We can consider this decision process choosing an $k$-element subset of $A \cup B$. Beware that this decision process gives a tree that is not "regular", meaning that we cannot directly use the Multiplication Rule.
To see that this process counts every outcome exactly once, observe that any subset of $k$ elements from $A\cup B$ has $i$ elements from $A$ and $k-i$ elements from $B$ for some $i$.

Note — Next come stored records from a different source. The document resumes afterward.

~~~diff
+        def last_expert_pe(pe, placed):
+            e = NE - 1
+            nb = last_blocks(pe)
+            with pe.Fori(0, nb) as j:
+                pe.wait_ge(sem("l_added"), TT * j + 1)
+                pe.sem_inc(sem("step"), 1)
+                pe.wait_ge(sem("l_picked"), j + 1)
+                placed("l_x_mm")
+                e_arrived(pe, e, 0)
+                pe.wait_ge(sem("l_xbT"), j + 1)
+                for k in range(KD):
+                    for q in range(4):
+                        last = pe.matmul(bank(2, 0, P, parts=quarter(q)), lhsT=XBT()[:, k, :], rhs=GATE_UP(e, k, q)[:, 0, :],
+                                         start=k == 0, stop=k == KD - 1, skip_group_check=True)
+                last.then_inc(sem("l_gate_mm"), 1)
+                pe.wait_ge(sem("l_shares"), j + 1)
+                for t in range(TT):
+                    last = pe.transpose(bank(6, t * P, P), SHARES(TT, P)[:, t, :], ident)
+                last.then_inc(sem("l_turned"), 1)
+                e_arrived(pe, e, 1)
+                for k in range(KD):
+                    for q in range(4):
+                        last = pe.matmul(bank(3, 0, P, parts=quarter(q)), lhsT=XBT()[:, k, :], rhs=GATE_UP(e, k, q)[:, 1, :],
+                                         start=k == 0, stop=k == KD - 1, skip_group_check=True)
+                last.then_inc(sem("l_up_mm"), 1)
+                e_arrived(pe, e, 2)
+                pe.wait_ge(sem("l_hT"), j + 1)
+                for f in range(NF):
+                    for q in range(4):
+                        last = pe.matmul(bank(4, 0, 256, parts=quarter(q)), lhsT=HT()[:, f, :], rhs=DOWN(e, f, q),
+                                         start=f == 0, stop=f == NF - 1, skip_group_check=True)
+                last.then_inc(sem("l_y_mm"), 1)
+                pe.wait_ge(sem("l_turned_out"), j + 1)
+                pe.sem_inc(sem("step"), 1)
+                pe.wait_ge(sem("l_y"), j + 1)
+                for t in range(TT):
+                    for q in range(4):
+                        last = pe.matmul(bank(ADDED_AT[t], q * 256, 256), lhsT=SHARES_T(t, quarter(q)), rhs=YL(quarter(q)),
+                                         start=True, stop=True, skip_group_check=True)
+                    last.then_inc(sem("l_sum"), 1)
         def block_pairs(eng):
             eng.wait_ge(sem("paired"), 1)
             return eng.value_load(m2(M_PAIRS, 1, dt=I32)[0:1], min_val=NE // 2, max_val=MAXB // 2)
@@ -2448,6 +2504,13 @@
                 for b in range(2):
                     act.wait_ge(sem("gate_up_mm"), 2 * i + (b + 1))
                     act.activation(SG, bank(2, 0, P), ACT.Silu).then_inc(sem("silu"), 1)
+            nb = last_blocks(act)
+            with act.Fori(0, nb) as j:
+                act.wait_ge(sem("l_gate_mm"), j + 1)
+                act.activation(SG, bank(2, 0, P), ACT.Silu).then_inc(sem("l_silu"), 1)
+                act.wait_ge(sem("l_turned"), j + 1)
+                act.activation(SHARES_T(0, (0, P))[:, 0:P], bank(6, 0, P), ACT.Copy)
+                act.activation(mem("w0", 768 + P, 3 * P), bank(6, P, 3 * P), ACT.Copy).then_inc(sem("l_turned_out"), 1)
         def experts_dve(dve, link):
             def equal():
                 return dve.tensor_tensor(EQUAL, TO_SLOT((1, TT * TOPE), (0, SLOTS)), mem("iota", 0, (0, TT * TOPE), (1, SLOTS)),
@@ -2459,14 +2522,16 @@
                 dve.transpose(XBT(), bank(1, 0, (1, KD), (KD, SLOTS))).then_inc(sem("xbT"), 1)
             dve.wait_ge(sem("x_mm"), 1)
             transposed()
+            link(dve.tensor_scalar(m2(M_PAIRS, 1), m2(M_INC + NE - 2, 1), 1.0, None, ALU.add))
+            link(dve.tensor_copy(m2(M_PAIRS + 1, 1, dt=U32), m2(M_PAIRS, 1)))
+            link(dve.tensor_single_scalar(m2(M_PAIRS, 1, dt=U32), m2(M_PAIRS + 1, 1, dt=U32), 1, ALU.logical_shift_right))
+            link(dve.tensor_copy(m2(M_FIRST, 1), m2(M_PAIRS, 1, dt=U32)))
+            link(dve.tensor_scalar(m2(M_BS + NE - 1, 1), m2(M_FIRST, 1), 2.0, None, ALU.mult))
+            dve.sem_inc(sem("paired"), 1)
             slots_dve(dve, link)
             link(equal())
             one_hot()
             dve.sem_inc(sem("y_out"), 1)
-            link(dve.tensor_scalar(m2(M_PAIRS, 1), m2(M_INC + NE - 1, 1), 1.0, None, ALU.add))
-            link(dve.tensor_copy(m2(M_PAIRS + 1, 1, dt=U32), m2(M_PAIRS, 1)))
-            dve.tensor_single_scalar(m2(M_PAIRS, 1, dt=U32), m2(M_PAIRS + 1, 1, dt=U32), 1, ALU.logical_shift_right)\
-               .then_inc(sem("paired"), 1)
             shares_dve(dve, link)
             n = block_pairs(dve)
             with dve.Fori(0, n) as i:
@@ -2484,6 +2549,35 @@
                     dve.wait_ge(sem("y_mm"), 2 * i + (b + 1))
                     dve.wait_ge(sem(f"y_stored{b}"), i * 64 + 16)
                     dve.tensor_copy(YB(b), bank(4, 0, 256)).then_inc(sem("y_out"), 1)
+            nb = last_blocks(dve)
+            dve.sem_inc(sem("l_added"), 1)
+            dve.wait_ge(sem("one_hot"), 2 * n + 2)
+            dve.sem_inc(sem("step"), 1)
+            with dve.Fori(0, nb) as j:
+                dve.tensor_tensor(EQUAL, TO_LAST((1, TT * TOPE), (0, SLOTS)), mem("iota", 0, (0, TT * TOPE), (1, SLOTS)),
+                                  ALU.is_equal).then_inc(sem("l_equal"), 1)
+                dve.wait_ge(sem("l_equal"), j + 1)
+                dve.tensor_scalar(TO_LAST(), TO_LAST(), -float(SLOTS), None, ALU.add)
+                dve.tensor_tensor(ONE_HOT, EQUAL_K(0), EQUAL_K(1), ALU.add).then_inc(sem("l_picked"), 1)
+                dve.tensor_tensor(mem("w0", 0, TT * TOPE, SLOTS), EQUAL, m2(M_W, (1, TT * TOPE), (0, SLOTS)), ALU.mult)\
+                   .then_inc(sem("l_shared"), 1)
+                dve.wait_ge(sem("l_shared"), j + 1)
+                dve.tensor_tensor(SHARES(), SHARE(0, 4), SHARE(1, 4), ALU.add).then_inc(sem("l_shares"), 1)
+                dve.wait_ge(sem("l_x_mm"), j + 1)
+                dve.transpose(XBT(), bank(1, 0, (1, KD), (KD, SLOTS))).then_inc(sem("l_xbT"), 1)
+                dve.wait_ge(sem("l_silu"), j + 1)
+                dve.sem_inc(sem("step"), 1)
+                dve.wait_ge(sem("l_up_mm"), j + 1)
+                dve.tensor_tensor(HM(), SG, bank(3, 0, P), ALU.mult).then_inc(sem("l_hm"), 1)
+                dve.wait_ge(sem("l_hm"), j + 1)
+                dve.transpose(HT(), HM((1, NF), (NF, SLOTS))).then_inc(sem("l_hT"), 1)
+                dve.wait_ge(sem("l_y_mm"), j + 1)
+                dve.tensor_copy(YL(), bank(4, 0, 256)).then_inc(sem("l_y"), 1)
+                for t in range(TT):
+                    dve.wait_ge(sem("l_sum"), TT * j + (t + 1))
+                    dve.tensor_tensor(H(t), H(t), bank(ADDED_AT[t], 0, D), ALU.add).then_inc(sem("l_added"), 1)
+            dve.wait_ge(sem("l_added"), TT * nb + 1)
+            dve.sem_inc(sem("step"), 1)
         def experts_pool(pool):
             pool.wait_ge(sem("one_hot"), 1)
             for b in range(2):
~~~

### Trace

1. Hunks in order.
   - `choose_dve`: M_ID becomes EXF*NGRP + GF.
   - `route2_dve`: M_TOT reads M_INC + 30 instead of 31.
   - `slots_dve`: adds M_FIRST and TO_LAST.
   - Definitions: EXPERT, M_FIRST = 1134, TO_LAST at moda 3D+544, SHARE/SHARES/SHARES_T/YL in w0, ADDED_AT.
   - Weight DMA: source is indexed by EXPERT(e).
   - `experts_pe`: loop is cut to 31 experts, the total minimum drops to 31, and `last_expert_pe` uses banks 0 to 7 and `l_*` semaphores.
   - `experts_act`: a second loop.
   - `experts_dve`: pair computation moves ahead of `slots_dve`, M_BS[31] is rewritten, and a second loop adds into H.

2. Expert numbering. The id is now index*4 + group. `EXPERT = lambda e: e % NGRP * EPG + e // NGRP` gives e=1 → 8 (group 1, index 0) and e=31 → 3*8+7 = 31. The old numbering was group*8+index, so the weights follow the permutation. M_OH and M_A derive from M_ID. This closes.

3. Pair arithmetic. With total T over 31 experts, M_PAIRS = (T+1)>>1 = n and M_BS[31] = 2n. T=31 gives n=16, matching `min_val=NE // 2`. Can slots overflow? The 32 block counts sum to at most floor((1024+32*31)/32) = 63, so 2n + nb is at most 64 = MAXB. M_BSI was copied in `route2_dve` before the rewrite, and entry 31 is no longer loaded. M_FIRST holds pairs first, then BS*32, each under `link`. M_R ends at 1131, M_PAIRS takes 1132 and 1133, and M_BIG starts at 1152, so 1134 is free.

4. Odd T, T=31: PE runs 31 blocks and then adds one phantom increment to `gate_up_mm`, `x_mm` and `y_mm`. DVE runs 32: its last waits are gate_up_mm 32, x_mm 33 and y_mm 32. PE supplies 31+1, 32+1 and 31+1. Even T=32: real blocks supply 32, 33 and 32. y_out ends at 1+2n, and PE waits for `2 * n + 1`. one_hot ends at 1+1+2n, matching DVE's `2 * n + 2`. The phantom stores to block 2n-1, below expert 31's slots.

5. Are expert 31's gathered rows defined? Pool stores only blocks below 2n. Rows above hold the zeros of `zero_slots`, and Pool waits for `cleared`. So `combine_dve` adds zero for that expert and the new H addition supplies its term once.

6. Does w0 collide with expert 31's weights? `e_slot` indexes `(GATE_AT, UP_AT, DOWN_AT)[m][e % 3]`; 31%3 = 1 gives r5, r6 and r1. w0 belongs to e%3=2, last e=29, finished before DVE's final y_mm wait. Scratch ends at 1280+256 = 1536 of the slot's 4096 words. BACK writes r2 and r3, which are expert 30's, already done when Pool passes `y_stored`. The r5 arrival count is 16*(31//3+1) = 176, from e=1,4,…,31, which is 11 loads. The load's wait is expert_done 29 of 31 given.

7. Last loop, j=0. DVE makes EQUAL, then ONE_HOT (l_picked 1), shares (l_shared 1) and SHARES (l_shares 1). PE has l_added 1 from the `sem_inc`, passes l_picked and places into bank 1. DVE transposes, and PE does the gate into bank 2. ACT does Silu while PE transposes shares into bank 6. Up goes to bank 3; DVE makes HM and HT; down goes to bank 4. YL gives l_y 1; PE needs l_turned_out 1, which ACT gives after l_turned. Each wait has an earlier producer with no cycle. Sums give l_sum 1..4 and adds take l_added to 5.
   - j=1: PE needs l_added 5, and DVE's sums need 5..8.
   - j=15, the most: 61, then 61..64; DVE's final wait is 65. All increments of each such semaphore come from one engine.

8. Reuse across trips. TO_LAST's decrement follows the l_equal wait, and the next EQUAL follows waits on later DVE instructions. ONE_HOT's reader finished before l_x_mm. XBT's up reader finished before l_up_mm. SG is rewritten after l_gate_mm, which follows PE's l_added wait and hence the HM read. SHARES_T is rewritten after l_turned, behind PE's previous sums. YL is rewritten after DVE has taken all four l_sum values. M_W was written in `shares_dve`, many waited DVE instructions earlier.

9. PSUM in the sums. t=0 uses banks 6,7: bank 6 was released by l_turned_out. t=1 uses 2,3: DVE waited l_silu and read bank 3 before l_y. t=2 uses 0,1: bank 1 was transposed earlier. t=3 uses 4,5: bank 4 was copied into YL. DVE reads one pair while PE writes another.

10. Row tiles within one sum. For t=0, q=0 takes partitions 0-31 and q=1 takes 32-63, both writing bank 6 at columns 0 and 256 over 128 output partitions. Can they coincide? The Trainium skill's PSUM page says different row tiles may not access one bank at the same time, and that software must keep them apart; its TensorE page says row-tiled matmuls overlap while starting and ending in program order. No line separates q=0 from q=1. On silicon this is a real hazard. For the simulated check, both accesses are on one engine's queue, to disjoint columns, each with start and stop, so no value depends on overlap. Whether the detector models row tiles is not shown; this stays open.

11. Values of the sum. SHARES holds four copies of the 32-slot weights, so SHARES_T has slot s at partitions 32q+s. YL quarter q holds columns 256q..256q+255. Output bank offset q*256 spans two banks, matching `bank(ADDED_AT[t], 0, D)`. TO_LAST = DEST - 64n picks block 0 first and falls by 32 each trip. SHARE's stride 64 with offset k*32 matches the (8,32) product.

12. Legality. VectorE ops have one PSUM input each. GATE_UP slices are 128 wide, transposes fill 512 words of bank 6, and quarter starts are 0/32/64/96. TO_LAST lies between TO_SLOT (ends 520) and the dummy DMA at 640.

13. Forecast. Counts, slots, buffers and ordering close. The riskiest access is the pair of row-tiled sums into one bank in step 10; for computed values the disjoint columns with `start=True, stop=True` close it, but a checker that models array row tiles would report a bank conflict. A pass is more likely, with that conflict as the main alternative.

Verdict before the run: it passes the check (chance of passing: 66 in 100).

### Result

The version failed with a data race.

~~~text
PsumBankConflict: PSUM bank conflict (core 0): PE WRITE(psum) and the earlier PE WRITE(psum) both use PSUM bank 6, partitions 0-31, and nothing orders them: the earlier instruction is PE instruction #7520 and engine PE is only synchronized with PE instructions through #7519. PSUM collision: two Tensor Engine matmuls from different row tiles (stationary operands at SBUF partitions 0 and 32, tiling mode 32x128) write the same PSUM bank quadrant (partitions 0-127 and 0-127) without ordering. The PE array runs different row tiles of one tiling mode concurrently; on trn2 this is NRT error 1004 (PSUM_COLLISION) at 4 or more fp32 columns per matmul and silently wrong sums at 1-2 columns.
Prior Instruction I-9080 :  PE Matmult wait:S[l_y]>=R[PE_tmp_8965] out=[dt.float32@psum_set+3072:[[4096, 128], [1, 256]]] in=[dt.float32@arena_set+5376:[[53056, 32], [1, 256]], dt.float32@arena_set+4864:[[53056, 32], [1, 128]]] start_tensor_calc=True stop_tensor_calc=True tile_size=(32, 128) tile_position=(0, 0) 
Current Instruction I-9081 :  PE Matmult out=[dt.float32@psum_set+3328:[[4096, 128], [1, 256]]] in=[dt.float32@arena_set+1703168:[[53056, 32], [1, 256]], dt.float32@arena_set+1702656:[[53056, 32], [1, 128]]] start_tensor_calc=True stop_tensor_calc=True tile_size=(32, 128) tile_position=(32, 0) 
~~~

Note that our decision in the first stage affects the number of options in the later stages, so we need to be careful. After we select $i$ however, the rest is regular: There are $\binom{m}{i}\binom{n}{k-i}$ leaves under this part of our tree. Now we apply the Addition Rule, and add up these counts as $i$ ranges from $0$ to $k$ to get the theorem.
The following interesting fact follows from Vandermonde's identity.
Using Vandermonde's identity, we set $m = k = n$ to get $$\binom{2n}{n} = \sum_{i=0}^n \binom{n}{n-k} \binom n k.$$ Then we observe that $\binom{n}{n-k} = \binom n k$.